Again, the above code was implemented for both bi-, tri-, and quad-grams but is omiited/hidden here for readability.

## Selecting by n

## Selecting by n

## Selecting by n

visualizeWordcloud <- function(term, freq, title = "", min.freq = 50, max.words = 200){
    mypal <- brewer.pal(8,"Dark2")
    wordcloud(words = term,
          freq = freq, 
          colors = mypal, 
          scale=c(4,.1),
          rot.per=.15,
          min.freq = min.freq, max.words = max.words,
          random.order = FALSE)
}

#par(mfrow = c(1, 2))
visualizeWordcloud(term = unigram$word1, freq = unigram$n)

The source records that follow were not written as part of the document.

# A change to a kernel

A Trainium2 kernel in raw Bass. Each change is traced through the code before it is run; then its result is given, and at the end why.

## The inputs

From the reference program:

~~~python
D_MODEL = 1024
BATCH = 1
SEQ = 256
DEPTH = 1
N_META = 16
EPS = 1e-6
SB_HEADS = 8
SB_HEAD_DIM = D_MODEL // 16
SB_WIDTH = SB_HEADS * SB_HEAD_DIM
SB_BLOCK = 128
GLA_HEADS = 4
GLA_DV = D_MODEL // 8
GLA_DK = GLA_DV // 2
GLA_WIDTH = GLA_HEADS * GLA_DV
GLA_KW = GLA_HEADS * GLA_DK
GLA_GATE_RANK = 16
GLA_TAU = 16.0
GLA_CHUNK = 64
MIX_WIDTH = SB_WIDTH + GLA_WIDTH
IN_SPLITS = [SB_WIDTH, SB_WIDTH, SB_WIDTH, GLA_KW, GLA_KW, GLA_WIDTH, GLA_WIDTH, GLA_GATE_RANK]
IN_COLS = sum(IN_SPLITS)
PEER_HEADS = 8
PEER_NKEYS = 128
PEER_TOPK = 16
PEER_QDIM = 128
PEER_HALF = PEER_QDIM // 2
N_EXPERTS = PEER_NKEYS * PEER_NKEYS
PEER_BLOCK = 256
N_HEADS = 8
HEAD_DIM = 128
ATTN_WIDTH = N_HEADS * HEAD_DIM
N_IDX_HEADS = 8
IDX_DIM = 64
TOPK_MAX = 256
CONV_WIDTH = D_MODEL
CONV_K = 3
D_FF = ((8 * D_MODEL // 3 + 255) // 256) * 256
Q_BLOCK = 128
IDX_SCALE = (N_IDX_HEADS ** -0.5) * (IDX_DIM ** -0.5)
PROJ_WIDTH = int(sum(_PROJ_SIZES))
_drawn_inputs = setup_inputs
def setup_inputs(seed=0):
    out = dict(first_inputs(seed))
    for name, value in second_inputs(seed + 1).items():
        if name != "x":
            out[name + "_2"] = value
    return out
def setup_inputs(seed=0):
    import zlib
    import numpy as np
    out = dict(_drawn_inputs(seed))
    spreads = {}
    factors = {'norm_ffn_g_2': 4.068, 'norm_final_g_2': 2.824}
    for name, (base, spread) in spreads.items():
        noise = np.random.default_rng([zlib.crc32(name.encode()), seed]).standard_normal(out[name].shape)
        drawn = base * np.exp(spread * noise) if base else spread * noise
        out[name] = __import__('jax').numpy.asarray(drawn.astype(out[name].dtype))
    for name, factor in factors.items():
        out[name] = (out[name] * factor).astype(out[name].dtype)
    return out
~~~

#visualizeWordcloud(term = bigram$word3, freq = unigram$n)
#par(mfrow = c(1, 2))
#visualizeWordcloud(term = trigram$word4, freq = unigram$n)
#visualizeWordcloud(term = quadgram$word5, freq = unigram$n)

Finally, a wordcloud is used to provide intuitive insight.

Task 3: Modeling

The code and analysis above is the beginning of building a text prediction App based on N-grams (currently 1, 2, 3, or 4 words). The model will work as follows: The App will check if the inputted text is equivalent to a known N-gram (i.e., previously learned in the textmine corpus), then predict the most appropriate/frequent word.

The following points below will also need to be addressed for implementation.

Finally the above analysis is based upon the removal of stopwords… The App should incorporate these as they are acutally the most common link words used in language.